Only one portion of the data is to be written out: from the line bearing "### How fast was the old version?" through the line bearing "Change in run time: -2.6%.". Write it exactly as it appears.
++++++++++++++++++++
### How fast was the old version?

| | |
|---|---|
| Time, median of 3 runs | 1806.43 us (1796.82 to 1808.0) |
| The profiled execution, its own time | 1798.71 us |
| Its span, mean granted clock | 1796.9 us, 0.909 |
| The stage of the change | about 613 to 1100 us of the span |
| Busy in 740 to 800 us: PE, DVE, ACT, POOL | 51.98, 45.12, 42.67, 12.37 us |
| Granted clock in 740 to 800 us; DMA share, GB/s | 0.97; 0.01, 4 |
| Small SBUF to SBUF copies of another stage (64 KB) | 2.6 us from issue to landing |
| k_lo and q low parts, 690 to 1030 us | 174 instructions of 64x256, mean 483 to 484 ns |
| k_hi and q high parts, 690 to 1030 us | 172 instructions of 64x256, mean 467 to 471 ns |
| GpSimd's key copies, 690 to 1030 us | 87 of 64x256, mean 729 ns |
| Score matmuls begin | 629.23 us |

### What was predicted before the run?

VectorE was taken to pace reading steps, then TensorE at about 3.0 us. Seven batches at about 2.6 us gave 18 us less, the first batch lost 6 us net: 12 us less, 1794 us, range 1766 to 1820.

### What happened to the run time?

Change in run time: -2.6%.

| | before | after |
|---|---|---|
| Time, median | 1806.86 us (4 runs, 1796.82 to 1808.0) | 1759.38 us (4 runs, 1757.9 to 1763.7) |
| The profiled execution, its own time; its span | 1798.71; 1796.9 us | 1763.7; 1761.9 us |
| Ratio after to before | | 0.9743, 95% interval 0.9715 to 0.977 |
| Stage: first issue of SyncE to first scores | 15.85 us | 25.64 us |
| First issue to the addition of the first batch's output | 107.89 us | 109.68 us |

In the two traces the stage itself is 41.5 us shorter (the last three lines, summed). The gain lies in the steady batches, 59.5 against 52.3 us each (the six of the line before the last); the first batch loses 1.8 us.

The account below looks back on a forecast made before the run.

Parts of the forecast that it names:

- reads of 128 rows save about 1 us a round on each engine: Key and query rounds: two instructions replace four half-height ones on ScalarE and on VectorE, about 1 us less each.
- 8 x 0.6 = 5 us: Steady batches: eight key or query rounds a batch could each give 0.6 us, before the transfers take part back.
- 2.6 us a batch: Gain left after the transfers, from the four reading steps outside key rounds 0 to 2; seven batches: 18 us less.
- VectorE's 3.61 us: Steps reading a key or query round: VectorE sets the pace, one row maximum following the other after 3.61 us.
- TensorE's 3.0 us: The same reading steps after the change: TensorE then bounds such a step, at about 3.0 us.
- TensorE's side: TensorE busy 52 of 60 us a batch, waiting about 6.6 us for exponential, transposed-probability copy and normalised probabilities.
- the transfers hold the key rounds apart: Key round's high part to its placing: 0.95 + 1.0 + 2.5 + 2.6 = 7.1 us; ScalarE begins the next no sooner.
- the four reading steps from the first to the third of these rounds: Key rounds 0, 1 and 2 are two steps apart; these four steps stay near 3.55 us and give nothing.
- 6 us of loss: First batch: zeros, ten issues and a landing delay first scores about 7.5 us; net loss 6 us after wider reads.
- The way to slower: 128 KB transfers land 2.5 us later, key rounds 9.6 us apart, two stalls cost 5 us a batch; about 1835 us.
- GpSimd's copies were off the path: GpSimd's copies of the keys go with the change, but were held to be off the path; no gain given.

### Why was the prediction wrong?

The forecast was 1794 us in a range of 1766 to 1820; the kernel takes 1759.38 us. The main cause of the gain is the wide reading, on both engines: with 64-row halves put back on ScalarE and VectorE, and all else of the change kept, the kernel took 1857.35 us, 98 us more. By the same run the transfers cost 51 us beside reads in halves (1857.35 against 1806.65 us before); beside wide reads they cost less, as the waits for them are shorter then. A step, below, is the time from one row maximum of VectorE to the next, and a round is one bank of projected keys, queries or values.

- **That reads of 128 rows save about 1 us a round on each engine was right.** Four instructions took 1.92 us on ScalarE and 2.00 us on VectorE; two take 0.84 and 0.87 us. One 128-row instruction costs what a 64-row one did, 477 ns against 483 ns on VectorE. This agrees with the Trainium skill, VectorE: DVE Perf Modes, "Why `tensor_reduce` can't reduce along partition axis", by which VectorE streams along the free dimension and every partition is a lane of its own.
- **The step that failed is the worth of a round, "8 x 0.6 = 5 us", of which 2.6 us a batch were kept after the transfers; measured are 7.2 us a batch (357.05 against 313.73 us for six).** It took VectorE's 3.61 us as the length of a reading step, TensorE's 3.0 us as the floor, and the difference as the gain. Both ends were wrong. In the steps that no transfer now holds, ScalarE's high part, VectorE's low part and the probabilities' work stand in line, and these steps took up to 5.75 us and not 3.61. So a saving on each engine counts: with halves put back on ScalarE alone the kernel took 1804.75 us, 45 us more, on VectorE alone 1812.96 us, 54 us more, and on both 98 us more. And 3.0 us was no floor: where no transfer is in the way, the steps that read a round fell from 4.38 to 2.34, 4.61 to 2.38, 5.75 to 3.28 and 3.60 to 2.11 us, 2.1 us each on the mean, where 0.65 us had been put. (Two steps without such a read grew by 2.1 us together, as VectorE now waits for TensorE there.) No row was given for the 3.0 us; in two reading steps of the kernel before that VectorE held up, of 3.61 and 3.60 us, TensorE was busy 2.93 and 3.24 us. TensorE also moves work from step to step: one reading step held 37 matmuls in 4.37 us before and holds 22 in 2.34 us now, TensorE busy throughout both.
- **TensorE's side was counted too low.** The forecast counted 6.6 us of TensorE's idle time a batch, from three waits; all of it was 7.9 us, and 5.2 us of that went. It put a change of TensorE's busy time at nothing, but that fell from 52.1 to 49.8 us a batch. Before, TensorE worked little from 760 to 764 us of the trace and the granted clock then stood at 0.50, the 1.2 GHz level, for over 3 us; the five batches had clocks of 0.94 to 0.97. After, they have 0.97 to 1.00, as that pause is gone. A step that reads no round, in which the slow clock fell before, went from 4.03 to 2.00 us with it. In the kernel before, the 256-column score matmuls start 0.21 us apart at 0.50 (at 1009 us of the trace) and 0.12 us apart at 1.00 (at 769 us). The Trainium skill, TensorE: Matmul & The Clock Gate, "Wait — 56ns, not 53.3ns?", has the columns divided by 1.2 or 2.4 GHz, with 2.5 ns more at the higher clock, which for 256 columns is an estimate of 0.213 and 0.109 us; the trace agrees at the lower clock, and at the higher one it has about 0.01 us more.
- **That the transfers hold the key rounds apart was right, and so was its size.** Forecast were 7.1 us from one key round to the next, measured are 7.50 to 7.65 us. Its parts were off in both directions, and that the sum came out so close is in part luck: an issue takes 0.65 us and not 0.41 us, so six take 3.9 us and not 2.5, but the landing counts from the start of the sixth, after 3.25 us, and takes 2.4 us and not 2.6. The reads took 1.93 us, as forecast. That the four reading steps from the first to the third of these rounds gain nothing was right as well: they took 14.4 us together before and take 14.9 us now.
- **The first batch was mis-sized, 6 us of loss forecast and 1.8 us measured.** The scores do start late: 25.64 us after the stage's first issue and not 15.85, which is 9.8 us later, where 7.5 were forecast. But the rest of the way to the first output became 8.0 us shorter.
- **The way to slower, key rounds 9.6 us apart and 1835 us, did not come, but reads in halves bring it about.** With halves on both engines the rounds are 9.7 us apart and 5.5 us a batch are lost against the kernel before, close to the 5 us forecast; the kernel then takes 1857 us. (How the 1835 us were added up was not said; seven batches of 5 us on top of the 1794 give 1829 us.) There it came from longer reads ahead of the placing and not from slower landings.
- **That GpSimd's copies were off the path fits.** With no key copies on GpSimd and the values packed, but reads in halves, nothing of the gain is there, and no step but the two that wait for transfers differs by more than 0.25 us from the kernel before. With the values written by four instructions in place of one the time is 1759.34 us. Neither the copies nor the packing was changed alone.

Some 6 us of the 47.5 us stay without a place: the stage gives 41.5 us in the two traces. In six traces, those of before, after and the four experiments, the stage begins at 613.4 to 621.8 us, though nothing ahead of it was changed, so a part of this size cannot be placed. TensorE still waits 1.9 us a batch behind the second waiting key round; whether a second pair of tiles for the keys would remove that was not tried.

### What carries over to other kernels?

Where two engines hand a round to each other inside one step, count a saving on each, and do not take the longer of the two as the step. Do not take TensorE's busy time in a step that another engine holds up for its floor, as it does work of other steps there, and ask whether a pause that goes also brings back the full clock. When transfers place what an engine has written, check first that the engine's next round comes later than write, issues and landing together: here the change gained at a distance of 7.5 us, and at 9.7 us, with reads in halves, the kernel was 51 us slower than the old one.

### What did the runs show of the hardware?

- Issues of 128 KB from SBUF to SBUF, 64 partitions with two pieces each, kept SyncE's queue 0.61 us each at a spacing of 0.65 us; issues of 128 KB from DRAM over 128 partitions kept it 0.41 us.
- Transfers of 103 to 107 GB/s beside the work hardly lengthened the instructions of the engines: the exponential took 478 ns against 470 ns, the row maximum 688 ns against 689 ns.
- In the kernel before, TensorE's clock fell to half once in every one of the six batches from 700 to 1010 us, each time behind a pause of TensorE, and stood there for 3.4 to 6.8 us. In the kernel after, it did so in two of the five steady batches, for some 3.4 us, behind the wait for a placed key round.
++++++++++++++++++++
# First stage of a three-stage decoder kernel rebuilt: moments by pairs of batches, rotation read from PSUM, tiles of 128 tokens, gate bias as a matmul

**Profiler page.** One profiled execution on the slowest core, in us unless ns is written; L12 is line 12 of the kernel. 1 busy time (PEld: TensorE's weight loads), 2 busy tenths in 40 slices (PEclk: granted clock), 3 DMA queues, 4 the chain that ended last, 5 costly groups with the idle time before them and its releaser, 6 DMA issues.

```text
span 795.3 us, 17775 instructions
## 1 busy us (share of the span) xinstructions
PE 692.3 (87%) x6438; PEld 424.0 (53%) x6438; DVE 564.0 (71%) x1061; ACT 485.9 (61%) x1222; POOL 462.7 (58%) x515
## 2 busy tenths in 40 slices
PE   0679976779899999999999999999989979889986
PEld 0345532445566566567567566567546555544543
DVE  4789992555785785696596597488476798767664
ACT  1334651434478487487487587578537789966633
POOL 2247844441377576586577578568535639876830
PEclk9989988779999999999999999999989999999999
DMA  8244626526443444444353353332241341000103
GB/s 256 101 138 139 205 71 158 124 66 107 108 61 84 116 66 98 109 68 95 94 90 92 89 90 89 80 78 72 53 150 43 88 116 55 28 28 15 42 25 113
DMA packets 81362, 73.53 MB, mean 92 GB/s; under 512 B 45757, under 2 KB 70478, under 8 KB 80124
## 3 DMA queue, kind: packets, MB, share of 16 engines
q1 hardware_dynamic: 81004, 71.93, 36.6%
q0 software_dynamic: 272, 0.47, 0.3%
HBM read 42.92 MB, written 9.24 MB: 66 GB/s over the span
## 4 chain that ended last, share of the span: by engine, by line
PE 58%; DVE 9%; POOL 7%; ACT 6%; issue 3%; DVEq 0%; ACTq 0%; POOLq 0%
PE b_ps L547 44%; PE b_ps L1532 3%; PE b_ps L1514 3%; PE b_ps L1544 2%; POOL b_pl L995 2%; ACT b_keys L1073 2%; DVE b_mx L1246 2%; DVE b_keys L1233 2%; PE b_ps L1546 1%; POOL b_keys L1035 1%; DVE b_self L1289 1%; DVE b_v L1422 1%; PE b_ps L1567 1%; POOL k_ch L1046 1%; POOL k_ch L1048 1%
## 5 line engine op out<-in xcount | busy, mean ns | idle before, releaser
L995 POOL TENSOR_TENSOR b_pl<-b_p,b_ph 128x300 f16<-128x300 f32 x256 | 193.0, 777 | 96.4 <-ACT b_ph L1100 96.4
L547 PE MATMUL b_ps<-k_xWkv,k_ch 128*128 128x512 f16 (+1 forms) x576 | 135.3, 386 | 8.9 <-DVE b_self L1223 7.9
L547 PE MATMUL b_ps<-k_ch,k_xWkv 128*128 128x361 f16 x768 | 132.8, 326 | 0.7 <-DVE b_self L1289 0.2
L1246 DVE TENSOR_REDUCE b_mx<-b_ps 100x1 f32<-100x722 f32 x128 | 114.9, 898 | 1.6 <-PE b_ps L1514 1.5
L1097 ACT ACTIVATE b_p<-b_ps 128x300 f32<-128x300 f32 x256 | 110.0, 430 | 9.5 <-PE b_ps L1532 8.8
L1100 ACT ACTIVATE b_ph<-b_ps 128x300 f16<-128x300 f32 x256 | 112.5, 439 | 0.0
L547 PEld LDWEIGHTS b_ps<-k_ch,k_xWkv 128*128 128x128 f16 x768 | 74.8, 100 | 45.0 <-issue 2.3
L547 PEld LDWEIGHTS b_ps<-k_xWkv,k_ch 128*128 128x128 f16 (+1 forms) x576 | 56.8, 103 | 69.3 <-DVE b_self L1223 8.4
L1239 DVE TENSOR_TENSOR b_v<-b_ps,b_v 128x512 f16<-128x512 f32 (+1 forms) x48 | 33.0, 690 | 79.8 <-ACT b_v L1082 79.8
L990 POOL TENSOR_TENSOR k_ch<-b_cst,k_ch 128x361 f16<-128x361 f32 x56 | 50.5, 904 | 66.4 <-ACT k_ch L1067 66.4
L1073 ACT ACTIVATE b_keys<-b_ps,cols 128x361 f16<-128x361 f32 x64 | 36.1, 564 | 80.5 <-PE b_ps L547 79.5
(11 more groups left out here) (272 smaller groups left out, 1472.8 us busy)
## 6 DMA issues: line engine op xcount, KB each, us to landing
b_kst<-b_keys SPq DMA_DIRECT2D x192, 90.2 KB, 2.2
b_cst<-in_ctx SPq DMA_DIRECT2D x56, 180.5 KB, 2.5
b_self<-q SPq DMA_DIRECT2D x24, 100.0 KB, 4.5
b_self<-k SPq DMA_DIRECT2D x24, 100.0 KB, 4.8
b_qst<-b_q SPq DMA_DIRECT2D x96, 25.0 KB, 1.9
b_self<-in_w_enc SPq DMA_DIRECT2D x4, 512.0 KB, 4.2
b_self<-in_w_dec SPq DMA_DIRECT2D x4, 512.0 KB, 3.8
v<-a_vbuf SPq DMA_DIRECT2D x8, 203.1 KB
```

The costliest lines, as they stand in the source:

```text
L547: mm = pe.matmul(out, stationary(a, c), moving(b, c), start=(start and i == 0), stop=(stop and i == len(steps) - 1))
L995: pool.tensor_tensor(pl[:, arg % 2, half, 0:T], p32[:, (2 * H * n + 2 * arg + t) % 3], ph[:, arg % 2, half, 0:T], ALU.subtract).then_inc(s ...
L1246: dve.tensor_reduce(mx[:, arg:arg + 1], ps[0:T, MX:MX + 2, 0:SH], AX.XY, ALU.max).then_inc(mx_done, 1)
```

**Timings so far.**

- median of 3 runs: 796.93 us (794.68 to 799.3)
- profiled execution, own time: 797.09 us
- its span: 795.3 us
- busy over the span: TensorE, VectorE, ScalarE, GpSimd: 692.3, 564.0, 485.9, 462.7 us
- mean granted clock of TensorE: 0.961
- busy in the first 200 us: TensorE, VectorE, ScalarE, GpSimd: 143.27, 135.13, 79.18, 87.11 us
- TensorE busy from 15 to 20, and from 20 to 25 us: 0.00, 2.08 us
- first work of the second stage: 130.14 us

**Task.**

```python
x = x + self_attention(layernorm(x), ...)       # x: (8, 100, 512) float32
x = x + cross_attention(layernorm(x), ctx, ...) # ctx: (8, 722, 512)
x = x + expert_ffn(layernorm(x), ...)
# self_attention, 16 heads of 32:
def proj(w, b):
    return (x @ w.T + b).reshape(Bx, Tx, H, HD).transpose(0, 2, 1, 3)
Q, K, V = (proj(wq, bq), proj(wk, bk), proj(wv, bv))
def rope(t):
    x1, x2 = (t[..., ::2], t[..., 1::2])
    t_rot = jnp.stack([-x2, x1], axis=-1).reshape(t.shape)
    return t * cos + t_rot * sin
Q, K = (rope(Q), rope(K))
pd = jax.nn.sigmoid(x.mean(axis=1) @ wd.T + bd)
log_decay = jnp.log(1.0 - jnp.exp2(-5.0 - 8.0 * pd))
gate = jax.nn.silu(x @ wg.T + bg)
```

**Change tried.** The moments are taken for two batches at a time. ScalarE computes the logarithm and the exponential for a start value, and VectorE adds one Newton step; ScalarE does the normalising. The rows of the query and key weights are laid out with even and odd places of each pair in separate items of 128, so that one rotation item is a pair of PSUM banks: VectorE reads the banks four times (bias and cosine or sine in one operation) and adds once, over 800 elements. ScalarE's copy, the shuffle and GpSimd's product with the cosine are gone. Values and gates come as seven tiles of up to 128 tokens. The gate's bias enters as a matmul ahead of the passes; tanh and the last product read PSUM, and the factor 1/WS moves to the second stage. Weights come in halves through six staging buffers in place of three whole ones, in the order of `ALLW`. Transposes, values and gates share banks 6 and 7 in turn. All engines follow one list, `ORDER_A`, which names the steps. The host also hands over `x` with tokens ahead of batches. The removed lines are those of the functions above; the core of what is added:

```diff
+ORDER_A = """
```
++++++++++++++++++++
→ **Task output**
### How fast was the old version?

| | |
|---|---|
| Time, median of 3 runs | 1806.43 us (1796.82 to 1808.0) |
| The profiled execution, its own time | 1798.71 us |
| Its span, mean granted clock | 1796.9 us, 0.909 |
| The stage of the change | about 613 to 1100 us of the span |
| Busy in 740 to 800 us: PE, DVE, ACT, POOL | 51.98, 45.12, 42.67, 12.37 us |
| Granted clock in 740 to 800 us; DMA share, GB/s | 0.97; 0.01, 4 |
| Small SBUF to SBUF copies of another stage (64 KB) | 2.6 us from issue to landing |
| k_lo and q low parts, 690 to 1030 us | 174 instructions of 64x256, mean 483 to 484 ns |
| k_hi and q high parts, 690 to 1030 us | 172 instructions of 64x256, mean 467 to 471 ns |
| GpSimd's key copies, 690 to 1030 us | 87 of 64x256, mean 729 ns |
| Score matmuls begin | 629.23 us |

### What was predicted before the run?

VectorE was taken to pace reading steps, then TensorE at about 3.0 us. Seven batches at about 2.6 us gave 18 us less, the first batch lost 6 us net: 12 us less, 1794 us, range 1766 to 1820.

### What happened to the run time?

Change in run time: -2.6%.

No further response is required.